• _Items from a data source_:
....
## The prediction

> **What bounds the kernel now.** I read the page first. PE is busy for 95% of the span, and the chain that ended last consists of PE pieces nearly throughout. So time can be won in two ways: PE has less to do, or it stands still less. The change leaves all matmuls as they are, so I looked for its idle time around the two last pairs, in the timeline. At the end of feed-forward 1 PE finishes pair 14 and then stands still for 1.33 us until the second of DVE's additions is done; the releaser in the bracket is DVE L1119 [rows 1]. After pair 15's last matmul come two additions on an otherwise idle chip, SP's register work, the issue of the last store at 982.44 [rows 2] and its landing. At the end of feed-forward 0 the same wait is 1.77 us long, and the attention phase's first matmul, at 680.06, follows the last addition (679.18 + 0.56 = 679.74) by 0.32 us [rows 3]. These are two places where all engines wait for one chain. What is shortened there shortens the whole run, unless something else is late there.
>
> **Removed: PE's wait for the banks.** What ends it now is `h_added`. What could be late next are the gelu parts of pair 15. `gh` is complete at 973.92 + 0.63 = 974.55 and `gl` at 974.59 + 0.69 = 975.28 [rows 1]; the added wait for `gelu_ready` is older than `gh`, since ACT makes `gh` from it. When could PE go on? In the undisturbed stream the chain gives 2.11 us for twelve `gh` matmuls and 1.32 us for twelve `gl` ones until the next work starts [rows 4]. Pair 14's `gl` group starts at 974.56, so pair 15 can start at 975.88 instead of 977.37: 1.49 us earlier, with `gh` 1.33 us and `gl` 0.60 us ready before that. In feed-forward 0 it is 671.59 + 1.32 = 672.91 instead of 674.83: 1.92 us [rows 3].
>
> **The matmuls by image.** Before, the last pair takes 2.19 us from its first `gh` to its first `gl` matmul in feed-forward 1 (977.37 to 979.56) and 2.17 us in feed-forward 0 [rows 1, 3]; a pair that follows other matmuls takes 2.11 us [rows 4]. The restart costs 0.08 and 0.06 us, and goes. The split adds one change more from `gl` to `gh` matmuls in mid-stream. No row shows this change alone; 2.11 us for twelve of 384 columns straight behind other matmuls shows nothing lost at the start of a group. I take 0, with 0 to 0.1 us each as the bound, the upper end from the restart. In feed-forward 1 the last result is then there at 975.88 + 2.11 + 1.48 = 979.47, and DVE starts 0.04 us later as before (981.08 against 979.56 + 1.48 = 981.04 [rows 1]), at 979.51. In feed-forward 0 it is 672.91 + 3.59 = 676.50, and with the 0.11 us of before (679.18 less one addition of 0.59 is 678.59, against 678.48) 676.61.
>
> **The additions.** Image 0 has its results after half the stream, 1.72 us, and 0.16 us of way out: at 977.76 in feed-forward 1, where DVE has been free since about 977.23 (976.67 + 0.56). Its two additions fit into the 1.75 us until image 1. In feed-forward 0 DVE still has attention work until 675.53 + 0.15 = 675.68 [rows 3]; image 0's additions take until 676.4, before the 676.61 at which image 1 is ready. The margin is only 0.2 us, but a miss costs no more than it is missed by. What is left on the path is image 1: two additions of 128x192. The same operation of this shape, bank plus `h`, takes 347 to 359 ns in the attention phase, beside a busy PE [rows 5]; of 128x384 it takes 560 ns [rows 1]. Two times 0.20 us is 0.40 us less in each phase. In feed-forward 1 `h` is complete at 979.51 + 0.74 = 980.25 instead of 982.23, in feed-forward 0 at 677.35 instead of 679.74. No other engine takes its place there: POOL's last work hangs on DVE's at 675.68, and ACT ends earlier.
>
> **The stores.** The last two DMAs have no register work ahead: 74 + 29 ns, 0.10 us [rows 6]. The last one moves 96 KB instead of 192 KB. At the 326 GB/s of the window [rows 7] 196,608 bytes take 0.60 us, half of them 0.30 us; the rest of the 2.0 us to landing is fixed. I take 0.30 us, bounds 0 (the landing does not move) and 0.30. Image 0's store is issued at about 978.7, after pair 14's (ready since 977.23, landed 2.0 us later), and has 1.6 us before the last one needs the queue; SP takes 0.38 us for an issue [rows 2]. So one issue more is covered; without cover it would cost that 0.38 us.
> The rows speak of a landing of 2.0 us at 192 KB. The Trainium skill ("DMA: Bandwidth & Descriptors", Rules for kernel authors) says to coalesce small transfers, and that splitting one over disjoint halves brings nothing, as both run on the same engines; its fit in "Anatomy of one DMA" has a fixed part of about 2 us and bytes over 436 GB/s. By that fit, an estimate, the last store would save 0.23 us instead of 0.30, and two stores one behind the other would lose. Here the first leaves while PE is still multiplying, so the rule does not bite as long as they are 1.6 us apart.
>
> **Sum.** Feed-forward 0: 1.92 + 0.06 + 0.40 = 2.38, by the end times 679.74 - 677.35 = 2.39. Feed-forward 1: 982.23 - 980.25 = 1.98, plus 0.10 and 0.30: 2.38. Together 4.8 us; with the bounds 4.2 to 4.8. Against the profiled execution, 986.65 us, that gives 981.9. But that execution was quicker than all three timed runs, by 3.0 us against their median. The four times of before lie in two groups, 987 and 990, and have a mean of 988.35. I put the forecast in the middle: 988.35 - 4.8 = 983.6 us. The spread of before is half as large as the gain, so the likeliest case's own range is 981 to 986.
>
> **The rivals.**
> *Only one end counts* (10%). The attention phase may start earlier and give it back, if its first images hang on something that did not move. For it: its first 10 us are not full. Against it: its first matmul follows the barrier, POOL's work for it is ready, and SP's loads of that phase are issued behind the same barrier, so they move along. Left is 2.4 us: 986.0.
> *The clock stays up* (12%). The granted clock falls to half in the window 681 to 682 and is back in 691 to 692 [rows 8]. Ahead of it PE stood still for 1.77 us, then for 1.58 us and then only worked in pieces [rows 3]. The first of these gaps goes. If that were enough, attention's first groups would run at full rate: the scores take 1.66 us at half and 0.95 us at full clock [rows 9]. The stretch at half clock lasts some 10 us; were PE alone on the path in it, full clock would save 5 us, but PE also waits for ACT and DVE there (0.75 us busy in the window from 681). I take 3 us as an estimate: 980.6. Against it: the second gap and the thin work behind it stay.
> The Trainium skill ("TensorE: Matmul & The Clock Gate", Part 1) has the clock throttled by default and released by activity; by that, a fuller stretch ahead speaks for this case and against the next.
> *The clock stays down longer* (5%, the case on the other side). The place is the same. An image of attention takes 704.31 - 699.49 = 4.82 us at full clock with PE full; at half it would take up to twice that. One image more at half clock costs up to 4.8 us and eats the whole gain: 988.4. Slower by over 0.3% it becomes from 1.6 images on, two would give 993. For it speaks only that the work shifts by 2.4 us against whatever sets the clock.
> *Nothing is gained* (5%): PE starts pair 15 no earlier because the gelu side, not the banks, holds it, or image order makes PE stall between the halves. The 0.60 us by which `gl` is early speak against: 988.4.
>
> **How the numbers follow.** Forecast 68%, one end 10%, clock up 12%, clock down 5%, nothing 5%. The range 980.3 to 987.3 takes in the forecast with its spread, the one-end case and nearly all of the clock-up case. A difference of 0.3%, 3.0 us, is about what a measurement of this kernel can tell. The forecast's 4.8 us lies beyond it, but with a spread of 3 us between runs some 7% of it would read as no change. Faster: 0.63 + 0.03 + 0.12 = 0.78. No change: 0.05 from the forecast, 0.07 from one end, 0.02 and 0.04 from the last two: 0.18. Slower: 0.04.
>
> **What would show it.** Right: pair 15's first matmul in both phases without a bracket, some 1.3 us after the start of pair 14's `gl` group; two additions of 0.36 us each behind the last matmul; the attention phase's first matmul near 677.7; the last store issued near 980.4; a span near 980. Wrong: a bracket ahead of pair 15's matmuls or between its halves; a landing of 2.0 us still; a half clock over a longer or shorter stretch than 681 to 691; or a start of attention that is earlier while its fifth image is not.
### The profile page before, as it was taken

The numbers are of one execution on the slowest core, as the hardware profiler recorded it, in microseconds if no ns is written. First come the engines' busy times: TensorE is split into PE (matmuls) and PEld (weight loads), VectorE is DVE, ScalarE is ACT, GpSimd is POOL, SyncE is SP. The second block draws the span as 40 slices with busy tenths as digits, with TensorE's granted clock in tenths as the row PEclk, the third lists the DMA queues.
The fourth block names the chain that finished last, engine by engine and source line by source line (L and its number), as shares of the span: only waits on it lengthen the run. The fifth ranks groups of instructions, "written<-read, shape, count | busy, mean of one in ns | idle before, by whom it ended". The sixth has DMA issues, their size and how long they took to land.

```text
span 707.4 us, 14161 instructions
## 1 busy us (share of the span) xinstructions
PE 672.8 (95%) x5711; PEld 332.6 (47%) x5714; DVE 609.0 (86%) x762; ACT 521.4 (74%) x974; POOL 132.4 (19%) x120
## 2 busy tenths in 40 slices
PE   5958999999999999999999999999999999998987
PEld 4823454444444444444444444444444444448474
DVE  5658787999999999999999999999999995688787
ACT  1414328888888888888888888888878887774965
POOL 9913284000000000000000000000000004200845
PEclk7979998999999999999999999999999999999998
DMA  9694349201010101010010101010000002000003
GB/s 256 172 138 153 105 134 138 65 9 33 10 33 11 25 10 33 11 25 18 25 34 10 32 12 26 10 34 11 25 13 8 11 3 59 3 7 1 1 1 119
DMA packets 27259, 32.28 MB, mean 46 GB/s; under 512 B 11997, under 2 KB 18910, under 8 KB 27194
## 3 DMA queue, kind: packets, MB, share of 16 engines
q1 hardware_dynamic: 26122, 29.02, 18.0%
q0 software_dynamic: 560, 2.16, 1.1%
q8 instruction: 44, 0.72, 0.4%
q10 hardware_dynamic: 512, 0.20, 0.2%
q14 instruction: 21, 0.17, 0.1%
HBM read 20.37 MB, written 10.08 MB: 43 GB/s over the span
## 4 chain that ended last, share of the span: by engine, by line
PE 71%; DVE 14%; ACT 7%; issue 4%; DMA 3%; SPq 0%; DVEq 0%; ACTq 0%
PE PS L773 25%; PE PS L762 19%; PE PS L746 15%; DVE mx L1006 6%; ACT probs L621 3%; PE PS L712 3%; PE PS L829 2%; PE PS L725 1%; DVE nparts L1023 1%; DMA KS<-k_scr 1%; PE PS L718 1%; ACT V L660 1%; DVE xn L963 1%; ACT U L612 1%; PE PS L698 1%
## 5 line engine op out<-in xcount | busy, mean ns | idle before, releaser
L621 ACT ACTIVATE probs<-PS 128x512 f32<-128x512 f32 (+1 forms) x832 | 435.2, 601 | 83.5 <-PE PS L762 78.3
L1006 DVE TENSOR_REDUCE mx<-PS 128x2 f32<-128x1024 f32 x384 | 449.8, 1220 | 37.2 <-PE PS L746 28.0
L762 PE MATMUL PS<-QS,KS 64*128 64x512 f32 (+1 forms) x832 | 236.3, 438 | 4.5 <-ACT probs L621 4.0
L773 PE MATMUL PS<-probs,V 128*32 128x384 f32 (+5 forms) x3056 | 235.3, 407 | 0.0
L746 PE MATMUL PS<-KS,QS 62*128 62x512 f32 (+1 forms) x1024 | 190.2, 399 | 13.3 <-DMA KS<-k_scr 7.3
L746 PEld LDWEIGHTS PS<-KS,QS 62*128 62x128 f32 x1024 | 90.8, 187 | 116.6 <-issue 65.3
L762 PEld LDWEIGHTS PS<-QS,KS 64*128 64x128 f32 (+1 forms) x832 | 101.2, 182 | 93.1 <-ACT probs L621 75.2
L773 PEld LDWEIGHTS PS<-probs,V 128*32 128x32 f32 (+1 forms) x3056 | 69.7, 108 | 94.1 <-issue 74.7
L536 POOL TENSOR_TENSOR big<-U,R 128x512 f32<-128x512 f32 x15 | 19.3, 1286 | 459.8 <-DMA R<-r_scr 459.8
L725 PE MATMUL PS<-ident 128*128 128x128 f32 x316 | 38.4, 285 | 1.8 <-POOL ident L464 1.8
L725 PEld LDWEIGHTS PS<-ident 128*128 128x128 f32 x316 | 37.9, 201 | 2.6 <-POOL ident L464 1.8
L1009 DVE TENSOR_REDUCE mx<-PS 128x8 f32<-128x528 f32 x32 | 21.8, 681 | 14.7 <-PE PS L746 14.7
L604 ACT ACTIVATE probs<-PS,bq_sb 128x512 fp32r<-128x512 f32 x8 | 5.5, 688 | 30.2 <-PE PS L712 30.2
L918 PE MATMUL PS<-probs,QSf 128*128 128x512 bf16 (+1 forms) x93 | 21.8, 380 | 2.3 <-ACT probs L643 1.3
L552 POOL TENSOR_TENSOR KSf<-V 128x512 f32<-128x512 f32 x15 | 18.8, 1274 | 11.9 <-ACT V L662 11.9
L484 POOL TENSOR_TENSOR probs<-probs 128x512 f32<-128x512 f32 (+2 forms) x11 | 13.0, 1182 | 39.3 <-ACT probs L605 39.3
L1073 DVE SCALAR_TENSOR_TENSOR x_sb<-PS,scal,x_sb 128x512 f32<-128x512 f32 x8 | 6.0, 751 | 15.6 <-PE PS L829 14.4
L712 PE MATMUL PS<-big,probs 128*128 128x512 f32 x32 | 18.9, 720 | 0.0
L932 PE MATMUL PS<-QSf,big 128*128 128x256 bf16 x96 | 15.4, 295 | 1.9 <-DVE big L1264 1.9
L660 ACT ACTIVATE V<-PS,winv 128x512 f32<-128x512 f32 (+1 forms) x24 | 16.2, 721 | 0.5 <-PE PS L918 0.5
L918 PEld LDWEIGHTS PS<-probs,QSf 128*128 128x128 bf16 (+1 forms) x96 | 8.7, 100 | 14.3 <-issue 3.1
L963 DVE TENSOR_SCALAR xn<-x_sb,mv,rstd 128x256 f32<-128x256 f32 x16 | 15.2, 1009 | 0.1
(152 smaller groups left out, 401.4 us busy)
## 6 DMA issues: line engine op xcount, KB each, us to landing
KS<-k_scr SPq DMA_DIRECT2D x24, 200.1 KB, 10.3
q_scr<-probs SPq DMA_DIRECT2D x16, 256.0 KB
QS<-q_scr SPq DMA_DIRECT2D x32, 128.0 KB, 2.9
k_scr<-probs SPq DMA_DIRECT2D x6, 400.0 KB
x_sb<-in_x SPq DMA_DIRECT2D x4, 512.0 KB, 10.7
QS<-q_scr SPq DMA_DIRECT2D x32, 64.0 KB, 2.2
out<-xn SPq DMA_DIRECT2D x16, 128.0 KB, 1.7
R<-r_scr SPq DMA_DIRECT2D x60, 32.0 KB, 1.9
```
....
• _Task requirements_:
Check each line above for the word "next" and copy the ones that have it.

• _Problem solution_:
> **Removed: PE's wait for the banks.** What ends it now is `h_added`. What could be late next are the gelu parts of pair 15. `gh` is complete at 973.92 + 0.63 = 974.55 and `gl` at 974.59 + 0.69 = 975.28 [rows 1]; the added wait for `gelu_ready` is older than `gh`, since ACT makes `gh` from it. When could PE go on? In the undisturbed stream the chain gives 2.11 us for twelve `gh` matmuls and 1.32 us for twelve `gl` ones until the next work starts [rows 4]. Pair 14's `gl` group starts at 974.56, so pair 15 can start at 975.88 instead of 977.37: 1.49 us earlier, with `gh` 1.33 us and `gl` 0.60 us ready before that. In feed-forward 0 it is 671.59 + 1.32 = 672.91 instead of 674.83: 1.92 us [rows 3].
> The Trainium skill ("TensorE: Matmul & The Clock Gate", Part 1) has the clock throttled by default and released by activity; by that, a fuller stretch ahead speaks for this case and against the next.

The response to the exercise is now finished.